Tony Trabert, who has died aged 90, was an all-American athlete in every sense of the term, projecting a personality as powerful as his physique. He reaped the rewards of both during a long and highly successful career.
Although he went on to become a winning Davis Cup captain and long-time commentator for CBS television, Trabert will go into the record books as having enjoyed, in 1955, one of the most successful years in the history of tennis.
Before he turned professional and was banned from the world’s great championships under the stringent rules of the day, Trabert won the French championships, Wimbledon and the US championships to become one of a rare breed to have won three Grand Slam titles in a single year. Virtually unbeatable during that run, Trabert added the US indoor clay court title to his list of 35 all told, which covered 104 match victories and only five defeats.
In fact Trabert won at Roland Garros and Forest Hills twice each, and it was not until Michael Chang claimed the French title in 1989 that another American was able to conquer the world’s premier clay court tournament. But, inevitably in the days when the Championships stood head and shoulders above all others, it was winning Wimbledon that cemented Trabert’s position in the game.
In his widely acclaimed memoir A Handful of Summers, the South African player Gordon Forbes describes Trabert that year. “He was unbelievably all-American. Open faced, smiling wide, freckles and a brush-cut. And massive ground strokes that came at you like hurled medicine balls. He’d beaten Kurt Nielsen in the Wimbledon final that year. ‘It was like a tank moving infantry, Forbesey,’ said Abe Segal [Forbes’s doubles partner]. Trabert was driving the tank. Nielsen machine-gunned him but the bullets just bounced off!”
Davis Cup provided the other major highlights of Trabert’s career, both as a player and captain. In 1953, he played one of the greatest matches the competition has ever seen at Kooyong in Melbourne against Australia’s new teenage star Lew Hoad, and lost.
The following year, in front of 28,000 people at Sydney’s White City Stadium, Trabert gained his revenge against Hoad in the opening rubber and the United States reclaimed the cup. “Strangely, I think I played better than Lew in the first match and Lew played better in the second,” Trabert recalled. “But the results didn’t reflect that.”
From 1976 to 1980 Trabert led his country to two Davis Cup triumphs as captain – one against Britain in the final at Mission Hills, California – before he started to find the generation gap between a very young John McEnroe and himself a little too wide for his liking.
Born in Cincinatti, he was the son of Arch, a sales executive for General Electric, and his wife, Bea; Tony was middle America through and through. While at Walnut Hills high school and the University of Cincinnati he played both tennis and basketball. He believed in old-fashioned American values and joined the US navy (1951-53), serving aboard an aircraft carrier at the time of the Korean war.
He owed his start in tennis to Cincinnati’s other great player, Bill Talbert, who took the strapping youngster under his wing and travelled the world with him, creating a doubles partnership that hit its peak in 1950 when Talbert and Trabert beat Jaroslav Drobný and Eric Sturgess in the final of the French Championships. “Billy taught me almost everything I know about tennis and a lot more besides,” Trabert said of a man who went on to be a popular tournament director at the US Open.

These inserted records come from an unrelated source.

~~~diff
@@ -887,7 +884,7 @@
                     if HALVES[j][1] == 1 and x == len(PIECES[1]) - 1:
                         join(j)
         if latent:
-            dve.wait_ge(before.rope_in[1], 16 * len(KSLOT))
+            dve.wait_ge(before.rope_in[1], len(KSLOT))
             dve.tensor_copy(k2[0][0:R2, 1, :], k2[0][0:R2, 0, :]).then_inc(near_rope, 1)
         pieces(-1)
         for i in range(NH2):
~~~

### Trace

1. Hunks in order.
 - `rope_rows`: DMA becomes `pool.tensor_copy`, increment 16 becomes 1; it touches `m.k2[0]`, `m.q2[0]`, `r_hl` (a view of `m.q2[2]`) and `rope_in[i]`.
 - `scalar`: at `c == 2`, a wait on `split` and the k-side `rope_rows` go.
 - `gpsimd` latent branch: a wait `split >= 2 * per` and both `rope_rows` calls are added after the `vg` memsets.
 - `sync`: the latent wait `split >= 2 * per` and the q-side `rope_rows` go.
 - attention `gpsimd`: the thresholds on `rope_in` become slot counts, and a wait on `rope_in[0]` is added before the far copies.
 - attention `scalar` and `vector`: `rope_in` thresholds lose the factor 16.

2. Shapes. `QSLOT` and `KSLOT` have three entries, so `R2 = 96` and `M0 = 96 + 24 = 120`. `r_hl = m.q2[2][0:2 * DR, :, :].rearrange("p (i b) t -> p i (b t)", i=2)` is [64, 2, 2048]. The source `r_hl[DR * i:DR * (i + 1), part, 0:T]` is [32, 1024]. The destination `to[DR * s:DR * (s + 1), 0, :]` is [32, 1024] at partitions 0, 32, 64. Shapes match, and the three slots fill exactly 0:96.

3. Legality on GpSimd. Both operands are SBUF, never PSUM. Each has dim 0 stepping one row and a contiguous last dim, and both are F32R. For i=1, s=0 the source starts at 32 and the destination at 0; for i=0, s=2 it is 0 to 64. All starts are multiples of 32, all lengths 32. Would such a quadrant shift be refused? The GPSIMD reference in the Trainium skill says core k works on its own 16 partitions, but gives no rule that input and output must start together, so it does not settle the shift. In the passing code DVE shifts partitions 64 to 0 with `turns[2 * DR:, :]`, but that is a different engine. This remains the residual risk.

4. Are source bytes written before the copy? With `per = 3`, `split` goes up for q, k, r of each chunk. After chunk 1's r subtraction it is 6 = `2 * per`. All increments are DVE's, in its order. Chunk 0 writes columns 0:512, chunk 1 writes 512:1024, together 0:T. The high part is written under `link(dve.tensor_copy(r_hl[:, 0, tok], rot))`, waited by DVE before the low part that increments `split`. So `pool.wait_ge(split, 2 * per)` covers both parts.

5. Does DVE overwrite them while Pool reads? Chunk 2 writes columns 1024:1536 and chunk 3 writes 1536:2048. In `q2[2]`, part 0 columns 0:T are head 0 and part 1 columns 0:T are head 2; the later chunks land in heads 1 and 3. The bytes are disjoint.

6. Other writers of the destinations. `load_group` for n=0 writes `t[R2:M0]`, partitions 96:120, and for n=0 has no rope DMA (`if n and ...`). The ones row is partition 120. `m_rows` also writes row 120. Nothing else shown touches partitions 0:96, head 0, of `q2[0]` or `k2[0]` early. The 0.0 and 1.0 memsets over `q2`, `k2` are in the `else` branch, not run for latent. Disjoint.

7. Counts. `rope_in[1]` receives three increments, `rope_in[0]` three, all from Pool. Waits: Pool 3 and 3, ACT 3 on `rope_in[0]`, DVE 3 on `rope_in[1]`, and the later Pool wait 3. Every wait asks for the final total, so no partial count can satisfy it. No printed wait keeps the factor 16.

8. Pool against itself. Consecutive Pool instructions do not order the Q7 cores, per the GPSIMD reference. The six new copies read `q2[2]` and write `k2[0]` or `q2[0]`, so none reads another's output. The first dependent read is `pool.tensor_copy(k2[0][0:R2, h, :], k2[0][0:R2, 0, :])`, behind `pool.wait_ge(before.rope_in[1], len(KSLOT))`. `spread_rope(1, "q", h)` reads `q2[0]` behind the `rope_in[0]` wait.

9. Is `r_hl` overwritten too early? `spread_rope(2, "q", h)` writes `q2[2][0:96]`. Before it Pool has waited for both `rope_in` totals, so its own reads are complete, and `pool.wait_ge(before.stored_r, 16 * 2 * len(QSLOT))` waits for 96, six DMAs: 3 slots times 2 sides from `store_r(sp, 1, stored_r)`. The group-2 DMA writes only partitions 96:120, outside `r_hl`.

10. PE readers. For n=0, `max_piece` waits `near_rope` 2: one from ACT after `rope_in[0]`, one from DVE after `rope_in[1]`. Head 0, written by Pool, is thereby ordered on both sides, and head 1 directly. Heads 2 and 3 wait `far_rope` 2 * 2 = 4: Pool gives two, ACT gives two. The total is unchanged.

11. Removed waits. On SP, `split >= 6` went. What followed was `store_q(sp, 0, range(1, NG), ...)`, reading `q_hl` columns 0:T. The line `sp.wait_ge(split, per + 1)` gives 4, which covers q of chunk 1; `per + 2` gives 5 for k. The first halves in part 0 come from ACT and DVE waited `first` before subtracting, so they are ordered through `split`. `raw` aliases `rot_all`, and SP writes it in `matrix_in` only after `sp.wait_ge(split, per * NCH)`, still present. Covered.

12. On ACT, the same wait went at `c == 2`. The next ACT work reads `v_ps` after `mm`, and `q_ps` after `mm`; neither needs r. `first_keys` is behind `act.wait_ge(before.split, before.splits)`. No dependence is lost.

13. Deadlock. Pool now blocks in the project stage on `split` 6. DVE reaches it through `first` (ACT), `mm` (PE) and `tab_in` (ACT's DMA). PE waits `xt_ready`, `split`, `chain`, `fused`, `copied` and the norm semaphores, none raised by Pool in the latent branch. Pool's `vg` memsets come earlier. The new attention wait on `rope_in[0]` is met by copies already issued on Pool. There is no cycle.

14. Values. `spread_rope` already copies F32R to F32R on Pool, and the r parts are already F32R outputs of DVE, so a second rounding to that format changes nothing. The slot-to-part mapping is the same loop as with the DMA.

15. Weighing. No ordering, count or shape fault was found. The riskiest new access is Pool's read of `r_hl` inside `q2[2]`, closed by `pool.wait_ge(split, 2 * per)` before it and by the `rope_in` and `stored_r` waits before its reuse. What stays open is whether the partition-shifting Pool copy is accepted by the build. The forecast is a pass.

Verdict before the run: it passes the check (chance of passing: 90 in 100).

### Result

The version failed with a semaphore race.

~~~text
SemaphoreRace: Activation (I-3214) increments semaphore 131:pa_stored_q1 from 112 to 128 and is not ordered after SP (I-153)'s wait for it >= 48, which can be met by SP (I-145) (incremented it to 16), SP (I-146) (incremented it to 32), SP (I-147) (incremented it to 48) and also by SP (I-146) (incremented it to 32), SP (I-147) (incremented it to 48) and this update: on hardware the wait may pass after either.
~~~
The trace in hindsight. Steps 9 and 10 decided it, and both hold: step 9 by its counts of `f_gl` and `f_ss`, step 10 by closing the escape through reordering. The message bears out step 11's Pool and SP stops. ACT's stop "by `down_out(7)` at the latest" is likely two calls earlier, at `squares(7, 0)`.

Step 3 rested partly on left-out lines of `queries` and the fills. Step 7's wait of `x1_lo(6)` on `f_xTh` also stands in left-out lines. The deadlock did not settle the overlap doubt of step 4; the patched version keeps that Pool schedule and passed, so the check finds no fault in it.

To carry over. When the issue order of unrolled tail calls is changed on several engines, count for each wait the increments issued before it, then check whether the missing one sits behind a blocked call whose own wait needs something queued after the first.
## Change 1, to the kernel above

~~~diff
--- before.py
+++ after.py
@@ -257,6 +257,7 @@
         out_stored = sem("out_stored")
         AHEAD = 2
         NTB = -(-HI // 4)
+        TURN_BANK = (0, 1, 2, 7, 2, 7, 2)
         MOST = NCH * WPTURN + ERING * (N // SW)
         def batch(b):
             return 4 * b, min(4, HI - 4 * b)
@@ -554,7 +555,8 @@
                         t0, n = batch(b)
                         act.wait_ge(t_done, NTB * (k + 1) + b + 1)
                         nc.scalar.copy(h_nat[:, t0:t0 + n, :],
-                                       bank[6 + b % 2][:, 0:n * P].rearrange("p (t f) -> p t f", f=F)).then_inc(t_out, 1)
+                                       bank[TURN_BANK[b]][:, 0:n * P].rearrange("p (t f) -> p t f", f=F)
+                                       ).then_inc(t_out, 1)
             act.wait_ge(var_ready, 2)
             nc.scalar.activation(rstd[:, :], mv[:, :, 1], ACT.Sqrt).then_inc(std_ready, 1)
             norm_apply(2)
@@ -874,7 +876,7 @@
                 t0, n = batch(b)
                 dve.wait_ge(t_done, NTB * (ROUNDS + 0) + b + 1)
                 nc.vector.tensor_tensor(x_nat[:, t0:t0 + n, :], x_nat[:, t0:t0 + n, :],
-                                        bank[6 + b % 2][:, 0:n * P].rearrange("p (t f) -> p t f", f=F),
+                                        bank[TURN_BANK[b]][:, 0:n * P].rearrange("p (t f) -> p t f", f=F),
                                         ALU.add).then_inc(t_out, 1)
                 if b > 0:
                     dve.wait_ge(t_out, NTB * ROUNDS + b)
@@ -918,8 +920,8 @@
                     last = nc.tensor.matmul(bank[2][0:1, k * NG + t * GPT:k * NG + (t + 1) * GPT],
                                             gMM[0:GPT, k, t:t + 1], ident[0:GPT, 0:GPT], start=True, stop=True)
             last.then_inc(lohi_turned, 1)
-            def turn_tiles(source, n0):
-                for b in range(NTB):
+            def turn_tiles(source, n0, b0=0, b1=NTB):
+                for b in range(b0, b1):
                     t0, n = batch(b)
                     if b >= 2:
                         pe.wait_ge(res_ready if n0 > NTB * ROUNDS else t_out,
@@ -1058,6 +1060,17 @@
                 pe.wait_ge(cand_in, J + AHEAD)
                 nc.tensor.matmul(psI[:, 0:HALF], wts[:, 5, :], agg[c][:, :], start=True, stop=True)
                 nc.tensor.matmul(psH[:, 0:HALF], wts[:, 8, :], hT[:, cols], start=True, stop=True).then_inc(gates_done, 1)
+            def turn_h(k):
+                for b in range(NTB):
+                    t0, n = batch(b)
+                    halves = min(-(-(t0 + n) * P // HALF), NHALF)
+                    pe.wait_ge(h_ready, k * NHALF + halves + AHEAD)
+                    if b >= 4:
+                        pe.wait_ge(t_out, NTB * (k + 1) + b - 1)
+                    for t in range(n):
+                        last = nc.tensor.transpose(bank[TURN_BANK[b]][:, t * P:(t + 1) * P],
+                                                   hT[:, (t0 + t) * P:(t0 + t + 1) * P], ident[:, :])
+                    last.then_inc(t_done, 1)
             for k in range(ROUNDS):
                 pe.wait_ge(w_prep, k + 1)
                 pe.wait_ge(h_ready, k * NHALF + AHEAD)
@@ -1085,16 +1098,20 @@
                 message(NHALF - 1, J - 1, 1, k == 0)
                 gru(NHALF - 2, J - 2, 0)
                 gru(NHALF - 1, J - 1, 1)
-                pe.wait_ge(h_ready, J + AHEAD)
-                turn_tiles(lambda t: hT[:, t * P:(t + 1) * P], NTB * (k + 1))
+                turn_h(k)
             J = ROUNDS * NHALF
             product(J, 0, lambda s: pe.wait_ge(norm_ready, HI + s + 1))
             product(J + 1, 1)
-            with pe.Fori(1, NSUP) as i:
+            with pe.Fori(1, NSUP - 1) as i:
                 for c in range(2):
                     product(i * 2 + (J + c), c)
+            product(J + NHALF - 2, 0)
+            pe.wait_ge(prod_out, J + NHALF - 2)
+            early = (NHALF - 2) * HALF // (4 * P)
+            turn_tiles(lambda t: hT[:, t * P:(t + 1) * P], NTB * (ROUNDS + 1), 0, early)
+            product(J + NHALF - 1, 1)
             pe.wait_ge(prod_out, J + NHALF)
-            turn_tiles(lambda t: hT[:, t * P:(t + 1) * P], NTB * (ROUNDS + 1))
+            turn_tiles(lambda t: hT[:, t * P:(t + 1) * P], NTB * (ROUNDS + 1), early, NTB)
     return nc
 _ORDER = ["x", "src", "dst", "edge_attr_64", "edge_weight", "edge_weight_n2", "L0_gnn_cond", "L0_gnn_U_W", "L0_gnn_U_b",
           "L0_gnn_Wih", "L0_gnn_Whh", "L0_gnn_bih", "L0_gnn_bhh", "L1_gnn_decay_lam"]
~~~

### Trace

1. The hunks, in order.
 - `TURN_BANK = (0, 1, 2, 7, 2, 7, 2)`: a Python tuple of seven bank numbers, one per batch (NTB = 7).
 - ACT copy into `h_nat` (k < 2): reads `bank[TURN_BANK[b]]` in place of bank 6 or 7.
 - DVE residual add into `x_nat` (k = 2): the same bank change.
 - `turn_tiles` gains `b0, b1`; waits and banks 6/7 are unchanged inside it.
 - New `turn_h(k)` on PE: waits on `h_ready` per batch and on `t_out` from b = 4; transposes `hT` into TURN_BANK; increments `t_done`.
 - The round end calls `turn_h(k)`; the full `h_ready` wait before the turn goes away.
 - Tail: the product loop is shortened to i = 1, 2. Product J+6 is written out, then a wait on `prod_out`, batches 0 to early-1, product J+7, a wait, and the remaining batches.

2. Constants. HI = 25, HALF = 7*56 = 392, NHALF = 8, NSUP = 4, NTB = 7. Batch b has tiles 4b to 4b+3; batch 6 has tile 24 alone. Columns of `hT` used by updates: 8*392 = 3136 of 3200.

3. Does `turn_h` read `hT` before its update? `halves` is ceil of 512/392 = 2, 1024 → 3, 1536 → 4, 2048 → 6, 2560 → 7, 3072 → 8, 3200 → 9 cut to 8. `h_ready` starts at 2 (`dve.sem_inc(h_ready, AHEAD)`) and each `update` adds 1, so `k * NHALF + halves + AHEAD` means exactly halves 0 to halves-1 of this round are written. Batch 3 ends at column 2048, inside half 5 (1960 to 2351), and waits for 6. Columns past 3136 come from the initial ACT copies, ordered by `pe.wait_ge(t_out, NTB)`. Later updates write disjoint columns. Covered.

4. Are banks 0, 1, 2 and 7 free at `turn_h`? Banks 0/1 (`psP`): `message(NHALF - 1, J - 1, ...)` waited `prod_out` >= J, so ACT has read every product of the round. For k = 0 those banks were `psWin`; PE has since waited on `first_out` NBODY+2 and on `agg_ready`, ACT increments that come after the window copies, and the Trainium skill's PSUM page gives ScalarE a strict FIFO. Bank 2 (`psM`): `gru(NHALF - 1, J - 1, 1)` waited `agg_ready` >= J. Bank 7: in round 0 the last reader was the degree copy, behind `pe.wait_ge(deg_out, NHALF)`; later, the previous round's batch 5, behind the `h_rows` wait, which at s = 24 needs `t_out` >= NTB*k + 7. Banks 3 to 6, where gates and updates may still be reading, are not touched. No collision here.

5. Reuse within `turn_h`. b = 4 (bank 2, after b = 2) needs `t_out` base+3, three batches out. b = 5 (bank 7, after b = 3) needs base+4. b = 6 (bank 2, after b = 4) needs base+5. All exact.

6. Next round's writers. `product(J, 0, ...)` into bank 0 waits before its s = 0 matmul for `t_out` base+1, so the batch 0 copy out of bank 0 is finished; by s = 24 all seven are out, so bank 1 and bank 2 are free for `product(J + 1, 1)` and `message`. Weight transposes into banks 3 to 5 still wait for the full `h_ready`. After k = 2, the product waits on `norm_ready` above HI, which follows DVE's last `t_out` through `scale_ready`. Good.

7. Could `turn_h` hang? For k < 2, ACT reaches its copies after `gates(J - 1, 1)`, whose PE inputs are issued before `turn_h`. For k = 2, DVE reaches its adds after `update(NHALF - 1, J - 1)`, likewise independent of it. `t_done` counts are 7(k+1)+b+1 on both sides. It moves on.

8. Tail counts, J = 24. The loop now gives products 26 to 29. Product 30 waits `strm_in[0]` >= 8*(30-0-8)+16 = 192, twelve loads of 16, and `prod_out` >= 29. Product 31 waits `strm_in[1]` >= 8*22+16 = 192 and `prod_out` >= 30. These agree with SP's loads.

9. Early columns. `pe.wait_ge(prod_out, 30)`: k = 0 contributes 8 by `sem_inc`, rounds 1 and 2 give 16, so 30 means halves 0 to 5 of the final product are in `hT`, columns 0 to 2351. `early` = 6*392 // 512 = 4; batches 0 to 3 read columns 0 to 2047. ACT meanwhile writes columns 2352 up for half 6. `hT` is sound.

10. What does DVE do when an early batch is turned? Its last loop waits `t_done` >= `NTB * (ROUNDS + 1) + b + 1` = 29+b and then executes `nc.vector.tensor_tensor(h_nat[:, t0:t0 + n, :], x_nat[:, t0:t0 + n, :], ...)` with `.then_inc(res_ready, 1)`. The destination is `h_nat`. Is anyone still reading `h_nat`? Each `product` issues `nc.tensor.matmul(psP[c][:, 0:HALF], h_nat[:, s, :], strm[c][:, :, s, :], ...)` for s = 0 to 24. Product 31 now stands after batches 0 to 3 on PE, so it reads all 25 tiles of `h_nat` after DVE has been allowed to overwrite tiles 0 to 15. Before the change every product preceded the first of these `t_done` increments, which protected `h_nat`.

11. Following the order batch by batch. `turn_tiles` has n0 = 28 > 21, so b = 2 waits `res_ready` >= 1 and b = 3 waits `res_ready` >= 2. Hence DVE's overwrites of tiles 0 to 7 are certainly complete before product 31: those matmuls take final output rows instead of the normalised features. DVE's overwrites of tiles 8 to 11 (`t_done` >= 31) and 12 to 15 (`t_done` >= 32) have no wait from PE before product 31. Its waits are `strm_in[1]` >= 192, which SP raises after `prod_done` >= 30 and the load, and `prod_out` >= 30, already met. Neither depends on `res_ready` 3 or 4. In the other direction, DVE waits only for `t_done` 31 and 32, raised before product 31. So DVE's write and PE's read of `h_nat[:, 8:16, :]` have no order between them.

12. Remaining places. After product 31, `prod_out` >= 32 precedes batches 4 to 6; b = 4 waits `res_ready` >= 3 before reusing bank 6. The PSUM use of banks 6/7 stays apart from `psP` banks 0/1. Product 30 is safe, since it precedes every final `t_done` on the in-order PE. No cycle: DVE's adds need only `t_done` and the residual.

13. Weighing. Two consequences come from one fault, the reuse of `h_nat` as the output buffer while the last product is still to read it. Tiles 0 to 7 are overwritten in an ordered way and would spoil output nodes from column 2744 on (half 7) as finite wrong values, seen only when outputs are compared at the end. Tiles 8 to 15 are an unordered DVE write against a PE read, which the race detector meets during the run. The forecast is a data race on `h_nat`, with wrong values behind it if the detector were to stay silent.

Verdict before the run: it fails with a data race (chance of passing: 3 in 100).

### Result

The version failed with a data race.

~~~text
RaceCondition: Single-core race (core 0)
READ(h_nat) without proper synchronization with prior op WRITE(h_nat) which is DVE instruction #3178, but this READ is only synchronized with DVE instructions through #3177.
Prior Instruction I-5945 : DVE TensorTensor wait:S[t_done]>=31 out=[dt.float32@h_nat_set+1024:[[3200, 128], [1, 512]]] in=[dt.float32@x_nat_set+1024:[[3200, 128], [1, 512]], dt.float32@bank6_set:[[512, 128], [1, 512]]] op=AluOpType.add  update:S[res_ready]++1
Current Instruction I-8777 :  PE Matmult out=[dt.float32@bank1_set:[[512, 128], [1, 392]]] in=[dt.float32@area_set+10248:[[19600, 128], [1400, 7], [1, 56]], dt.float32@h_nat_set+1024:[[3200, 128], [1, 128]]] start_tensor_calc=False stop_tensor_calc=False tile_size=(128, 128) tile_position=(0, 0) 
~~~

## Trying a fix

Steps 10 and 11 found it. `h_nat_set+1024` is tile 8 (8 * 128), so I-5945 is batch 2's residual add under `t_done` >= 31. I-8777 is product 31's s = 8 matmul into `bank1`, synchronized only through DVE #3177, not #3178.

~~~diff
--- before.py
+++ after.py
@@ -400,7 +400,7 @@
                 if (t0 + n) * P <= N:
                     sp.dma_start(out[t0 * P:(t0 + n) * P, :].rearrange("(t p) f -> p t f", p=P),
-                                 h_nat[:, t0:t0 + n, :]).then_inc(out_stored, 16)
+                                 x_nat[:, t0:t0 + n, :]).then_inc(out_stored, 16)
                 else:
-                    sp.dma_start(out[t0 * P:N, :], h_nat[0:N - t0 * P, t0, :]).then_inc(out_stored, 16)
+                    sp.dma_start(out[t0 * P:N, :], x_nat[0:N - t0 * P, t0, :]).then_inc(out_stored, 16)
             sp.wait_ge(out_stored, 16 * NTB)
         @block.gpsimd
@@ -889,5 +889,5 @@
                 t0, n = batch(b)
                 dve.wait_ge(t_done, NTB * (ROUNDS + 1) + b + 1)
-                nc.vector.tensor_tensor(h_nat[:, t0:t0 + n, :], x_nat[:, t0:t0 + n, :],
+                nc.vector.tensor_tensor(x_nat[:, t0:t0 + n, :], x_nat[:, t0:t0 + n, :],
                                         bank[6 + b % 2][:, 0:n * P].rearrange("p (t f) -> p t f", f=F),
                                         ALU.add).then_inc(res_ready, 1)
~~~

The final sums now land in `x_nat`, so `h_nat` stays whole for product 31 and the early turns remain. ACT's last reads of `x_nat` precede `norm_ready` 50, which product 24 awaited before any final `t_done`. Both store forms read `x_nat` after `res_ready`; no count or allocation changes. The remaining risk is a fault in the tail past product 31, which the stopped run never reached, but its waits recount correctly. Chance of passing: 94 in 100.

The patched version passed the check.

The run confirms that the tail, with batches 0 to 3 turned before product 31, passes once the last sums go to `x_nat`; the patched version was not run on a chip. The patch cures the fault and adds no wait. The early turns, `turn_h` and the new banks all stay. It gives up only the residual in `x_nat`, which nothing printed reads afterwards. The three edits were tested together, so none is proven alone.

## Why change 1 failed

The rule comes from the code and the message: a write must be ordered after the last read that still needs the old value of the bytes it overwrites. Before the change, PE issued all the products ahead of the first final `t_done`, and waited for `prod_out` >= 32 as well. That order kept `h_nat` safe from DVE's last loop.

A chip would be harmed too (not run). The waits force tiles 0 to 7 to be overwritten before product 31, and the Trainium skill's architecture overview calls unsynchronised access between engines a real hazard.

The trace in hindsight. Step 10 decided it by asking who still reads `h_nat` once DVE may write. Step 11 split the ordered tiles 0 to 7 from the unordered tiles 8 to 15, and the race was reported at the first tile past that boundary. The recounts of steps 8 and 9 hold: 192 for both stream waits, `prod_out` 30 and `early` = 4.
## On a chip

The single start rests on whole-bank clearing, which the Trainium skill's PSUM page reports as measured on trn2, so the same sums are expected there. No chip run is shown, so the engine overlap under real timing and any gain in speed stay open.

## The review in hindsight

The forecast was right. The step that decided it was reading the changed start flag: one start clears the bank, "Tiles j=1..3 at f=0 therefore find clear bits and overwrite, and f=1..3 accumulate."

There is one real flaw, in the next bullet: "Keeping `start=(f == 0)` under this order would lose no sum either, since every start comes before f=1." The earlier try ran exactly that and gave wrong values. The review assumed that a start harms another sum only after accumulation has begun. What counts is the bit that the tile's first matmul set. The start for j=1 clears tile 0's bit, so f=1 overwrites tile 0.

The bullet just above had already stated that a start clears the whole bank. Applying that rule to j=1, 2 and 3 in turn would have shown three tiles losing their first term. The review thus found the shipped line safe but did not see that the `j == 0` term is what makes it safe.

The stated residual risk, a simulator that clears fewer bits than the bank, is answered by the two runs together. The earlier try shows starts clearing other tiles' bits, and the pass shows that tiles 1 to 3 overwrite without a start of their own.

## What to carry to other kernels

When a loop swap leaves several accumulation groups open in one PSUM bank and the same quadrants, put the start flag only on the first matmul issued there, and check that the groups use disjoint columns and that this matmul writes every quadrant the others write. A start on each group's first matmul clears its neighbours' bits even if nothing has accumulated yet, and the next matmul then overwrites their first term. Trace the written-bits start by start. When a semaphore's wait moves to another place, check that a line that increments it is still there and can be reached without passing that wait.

In 1953 Trabert married Shauna Wood, and they had a son, Mike, and a daughter, Brooke. Towards the end of Jack Kramer’s reign as the tsar of professional tennis, in 1960 he appointed Trabert as his European director, based in Paris, where Shauna continued working as a model.
A friendship quickly developed between the Traberts and Philippe Chatrier, the future president of the International Tennis Federation, and his English wife, the British player Suzanne Partridge.
The quartet were often out on the town, frequenting discotheques such as Castel’s, where the manager, Jacques Renavand, a French Davis Cup player, was a close friend.
In later years, Trabert occupied himself with tennis camps in California, latterly run by his son Mike; after-dinner speaking; and as a well-respected voice on CBS television at the US Open. His first marriage ended in divorce and in the 1980s he met and married Vicki Valenti.
They settled in Ponte Vedra, Florida, where Brooke as manager of the pro shop at the nearby ATP headquarters. Trabert was inducted into the International Tennis Hall of Fame at Newport, Rhode Island, in 1970 and eventually became chairman of the select committee that meets every year at Wimbledon to recommend players for induction.
He is survived by Vicki, Mike, Brooke, three stepchildren, Valerie, James and Robbie, 14 grandchildren and six great-grandchildren.